Dalam keseharian, ia sering mengatakan bahwa dirinya adalah pelukis kerbau, julukan yang diakunya karena dia merasa sebagai pelukis bodoh. Mungkin karena kerbau adalah binatang yang dianggap dungu dan bodoh. Sikap sang maestro yang tidak gemar berteori, dan lebih suka bekerja secara nyata ini dibuktikan dengan kesungguhan dirinya menjalankan profesi sebagai pelukis yang tidak cuma musiman pameran.

Ketika republik ini diproklamasikan pada 1945, banyak pelukis ambil bagian. Gerbong-gerbong kereta dan tembok-tembok ditulisi antara lain “Merdeka atau mati!”. Saat itulah, Affandi mendapat tugas dari Soekarno untuk membuat poster - yang menggambarkan seseorang yang dirantai tetapi rantainya sudah putus.

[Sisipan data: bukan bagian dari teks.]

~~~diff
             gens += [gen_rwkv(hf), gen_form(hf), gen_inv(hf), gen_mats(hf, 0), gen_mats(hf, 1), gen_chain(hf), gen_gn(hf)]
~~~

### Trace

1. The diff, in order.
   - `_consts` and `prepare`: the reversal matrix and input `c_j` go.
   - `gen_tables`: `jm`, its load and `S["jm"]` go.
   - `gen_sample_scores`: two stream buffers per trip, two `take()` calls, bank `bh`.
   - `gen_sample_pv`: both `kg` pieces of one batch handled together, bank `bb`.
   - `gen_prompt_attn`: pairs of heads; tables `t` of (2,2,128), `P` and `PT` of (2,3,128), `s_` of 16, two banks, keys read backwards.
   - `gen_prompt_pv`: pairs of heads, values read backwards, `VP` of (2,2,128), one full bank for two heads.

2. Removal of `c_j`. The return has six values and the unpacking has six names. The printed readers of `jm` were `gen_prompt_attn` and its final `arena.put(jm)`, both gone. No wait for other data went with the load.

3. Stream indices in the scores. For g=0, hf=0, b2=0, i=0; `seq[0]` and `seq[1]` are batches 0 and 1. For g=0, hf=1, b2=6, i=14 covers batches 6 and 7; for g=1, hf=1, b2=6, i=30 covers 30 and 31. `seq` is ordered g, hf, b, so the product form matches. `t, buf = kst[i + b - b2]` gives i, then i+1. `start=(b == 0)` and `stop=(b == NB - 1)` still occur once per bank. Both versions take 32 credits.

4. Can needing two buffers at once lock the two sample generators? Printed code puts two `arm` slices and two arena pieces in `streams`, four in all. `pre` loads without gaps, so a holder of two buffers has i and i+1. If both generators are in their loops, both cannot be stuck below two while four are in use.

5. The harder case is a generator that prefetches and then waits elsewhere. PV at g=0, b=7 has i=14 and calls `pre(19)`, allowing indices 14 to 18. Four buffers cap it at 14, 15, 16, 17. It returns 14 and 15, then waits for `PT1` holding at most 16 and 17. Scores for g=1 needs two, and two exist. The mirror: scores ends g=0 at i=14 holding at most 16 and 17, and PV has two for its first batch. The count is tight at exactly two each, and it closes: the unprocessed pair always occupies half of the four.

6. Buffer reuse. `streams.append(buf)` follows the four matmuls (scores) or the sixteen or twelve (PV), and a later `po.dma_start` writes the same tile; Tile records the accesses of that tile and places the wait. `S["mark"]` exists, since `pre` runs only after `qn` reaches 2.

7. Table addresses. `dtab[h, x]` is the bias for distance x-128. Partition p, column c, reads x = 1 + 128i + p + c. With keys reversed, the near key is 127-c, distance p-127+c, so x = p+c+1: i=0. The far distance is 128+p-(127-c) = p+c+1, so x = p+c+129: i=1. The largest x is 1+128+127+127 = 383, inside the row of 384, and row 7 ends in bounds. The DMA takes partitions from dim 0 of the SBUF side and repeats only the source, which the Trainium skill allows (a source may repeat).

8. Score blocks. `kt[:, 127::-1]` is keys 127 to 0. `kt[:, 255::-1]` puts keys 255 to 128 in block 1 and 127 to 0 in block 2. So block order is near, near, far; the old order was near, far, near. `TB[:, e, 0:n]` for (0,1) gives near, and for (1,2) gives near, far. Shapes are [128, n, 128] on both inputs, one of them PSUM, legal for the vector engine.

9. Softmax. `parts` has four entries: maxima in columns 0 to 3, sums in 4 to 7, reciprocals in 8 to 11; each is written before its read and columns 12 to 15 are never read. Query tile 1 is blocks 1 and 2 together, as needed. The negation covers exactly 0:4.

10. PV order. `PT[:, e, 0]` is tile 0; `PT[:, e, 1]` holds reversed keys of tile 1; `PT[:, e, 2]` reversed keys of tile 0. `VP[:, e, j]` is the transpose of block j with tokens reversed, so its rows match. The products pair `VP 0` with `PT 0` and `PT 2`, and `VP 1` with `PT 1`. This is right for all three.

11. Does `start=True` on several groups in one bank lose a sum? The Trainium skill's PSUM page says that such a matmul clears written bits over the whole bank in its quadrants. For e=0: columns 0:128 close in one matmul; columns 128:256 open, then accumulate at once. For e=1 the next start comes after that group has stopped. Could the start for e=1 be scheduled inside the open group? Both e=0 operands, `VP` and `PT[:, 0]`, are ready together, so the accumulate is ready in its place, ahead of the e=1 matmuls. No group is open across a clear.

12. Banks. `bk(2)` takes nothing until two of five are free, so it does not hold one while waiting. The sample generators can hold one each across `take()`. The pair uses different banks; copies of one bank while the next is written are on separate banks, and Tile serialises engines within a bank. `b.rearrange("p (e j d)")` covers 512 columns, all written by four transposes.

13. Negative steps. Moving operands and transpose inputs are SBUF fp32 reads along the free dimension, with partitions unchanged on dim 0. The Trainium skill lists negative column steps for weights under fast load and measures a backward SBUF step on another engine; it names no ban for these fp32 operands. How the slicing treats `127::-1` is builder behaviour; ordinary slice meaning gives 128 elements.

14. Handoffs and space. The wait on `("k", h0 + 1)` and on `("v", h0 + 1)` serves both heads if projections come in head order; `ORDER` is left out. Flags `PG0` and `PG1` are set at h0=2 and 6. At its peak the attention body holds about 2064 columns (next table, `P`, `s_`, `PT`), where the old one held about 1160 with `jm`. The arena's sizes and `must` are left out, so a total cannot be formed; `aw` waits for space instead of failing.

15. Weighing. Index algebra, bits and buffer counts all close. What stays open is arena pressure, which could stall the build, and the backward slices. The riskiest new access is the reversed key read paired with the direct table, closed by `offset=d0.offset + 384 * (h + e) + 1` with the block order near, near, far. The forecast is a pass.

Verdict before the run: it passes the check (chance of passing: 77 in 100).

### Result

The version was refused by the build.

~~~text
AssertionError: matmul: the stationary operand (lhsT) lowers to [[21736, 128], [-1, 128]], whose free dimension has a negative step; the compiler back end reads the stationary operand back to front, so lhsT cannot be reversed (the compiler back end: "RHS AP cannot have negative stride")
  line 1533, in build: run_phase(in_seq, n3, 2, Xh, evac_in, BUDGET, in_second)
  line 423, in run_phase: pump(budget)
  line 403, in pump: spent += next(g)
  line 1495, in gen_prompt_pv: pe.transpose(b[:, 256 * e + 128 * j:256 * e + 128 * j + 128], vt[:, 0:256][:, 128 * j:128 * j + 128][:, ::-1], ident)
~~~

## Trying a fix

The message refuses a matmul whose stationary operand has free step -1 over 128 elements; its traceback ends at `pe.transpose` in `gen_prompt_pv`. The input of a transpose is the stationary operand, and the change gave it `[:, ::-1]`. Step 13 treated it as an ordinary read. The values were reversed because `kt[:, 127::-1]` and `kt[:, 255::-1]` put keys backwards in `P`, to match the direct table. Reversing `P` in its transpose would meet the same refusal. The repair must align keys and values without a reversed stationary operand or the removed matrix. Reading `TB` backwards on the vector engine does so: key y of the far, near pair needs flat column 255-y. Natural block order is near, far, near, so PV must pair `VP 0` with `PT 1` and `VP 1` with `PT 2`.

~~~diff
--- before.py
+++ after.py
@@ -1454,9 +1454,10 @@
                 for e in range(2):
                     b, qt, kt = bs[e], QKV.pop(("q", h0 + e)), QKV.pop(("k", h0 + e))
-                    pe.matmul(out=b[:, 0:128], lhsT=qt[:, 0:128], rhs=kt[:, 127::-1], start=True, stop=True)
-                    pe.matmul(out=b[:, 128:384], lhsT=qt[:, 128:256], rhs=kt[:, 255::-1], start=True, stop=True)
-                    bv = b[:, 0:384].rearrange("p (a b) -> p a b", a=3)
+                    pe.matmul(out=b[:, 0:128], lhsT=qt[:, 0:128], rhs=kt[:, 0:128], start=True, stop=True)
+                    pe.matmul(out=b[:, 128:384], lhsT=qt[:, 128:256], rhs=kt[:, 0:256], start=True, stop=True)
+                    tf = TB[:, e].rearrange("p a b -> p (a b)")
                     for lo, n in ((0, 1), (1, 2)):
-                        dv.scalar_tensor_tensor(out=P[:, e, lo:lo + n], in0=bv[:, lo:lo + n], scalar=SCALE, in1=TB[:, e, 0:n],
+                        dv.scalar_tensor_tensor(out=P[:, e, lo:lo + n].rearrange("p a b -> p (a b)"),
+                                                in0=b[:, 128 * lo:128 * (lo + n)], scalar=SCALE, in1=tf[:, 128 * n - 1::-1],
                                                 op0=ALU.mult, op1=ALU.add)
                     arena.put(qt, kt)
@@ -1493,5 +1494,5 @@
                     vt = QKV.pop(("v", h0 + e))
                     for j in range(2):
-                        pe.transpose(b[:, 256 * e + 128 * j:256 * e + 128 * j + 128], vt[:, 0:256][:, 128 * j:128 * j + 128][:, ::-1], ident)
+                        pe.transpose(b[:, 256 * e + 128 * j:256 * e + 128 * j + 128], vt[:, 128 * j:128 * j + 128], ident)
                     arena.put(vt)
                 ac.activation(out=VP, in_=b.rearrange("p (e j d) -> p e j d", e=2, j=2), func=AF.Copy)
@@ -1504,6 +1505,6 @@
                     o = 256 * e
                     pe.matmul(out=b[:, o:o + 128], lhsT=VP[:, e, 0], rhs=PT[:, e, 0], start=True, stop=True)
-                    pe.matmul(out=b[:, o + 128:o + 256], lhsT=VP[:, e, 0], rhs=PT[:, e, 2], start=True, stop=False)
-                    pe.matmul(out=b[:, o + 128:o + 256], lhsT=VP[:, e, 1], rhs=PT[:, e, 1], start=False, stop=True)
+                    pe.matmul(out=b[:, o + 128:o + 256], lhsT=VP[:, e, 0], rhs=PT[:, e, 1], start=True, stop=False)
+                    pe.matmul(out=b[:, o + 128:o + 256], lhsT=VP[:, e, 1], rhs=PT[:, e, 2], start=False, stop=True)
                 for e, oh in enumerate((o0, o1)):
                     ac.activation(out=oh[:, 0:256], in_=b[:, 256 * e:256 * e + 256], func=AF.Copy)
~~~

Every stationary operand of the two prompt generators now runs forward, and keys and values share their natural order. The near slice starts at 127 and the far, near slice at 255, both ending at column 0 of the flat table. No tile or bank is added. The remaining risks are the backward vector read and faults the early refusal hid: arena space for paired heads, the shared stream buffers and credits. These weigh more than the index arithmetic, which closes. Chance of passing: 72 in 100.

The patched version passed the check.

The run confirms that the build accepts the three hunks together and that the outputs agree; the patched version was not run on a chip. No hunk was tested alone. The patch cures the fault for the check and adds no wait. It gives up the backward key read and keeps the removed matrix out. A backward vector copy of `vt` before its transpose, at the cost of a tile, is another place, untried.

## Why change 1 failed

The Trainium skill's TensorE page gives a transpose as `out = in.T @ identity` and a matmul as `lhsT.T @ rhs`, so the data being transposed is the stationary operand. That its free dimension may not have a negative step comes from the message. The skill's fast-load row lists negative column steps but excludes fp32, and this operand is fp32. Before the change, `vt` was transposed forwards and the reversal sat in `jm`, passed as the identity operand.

Dari situ lahirlah poster berjudul Bung, ayo bung. Yang dijadikan model saat itu adalah pelukis Dullah. Sementara katakata yang dituliskan di poster “Bung, ayo bung” merupakan usulan dari penyair Chairil Anwar.

Selain dalam negeri ia banyak mengadakan pameran tunggal di India, Inggris, Eropa, dan Amerika Serikat. Pelukis yang produktif, Affandi telah melukis lebih dari dua ribu lukisan.